The presented patch-based detection approach combined with (simulated) manual correction can in principle lead to stitching artefacts in the resulting segmentation masks. A voxel-based detection approach could potentially solve this. However, voxel-based detection methods are more challenging to train due to the very small number of voxels in an image belonging to the set of segmentation failures.

Evaluation of the proposed approach for 12 possible combinations of segmentation models (three), loss functions (two) and uncertainty maps (two) resulted in an extensive number of experiments. Nevertheless, future work could extend evaluation to other segmentation models, loss functions or combination of losses. Furthermore, our approach could be evaluated using additional uncertainty estimation techniques e.g. by means of ensembling of networks42 or variational dropout43. In addition, previous work by Kendall and Gal44, Tanno et al.45 has shown that the quality of uncertainty estimates can be improved if model (epistemic) and data (aleatoric) uncertainty are assessed simultaneously with separate measures. The current study focused on the assessment of model uncertainty by means of MC-dropout and entropy which is a combination of epistemic and aleatoric uncertainty. Hence, future work could investigate whether additional estimation of aleatoric uncertainty improves the detection of segmentation failures.

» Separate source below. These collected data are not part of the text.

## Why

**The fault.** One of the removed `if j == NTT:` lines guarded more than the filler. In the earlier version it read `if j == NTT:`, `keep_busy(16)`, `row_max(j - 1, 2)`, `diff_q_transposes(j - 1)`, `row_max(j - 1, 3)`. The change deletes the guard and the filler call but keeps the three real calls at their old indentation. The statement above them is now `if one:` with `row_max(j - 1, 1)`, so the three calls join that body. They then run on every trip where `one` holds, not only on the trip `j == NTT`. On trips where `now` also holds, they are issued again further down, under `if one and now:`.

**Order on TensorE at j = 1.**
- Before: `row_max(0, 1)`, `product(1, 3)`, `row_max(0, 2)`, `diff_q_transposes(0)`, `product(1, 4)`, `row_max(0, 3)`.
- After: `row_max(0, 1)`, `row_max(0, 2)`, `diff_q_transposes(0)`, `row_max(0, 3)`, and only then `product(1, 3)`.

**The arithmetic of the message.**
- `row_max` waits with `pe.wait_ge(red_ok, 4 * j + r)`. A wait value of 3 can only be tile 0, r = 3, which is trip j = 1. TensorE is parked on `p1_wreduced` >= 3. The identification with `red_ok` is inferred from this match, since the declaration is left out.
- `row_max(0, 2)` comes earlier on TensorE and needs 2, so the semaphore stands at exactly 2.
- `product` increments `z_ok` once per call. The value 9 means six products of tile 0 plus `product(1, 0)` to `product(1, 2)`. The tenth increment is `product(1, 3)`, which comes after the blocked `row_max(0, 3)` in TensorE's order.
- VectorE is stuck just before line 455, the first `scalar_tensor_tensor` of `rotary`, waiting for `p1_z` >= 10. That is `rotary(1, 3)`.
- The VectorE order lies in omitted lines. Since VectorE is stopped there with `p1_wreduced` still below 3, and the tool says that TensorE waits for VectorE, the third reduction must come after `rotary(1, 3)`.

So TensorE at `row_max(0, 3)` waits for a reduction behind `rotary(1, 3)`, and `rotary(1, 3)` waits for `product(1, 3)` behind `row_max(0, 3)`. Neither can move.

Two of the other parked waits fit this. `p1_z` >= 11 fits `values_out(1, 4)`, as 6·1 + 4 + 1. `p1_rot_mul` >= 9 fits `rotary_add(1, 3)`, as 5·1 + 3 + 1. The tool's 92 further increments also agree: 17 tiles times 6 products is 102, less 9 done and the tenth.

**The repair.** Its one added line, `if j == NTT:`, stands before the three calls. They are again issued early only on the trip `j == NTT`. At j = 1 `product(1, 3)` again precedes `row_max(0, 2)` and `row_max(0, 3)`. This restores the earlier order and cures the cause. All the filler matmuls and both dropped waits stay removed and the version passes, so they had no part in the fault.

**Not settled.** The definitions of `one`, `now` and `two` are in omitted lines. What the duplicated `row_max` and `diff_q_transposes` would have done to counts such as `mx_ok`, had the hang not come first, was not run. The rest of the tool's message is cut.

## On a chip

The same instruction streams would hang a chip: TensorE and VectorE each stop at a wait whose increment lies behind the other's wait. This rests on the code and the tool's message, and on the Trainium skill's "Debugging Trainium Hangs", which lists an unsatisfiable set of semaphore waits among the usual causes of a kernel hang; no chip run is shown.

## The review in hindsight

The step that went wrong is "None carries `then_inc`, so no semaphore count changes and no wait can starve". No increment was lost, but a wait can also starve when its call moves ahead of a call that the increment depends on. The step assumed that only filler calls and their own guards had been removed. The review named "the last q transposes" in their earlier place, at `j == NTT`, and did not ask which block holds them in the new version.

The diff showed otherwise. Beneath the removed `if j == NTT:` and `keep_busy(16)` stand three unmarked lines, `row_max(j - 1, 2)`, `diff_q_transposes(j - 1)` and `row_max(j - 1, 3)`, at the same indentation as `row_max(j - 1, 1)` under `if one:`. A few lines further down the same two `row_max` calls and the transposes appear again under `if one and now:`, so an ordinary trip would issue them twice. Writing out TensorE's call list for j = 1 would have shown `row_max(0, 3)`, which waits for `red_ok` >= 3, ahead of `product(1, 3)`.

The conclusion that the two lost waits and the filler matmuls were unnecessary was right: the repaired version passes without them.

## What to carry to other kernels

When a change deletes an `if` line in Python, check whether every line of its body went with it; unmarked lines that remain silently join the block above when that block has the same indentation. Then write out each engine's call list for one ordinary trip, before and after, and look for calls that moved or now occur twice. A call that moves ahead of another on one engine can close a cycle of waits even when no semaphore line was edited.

Furthermore, to develop an end-to-end approach future work could incorporate the detection of segmentation failures into the segmentation network. Besides, adding the automatic segmentations to the input of the detection network could increase the detection performance.

Finally, the proposed approach is not specific to cardiac MRI segmentation. Although data and task specific training would be needed the approach could potentially be applied to other image modalities and segmentation tasks.

Conclusion

A method combining automatic segmentation and assessment of segmentation uncertainty in cardiac MR with detection of image regions containing local segmentation failures has been presented. The combined approach, together with simulated and manual correction of detected segmentation failures, increases performance compared to segmentation-only. The proposed method has the potential to increase trustworthiness of current state-of-the-art segmentation methods for cardiac MRIs.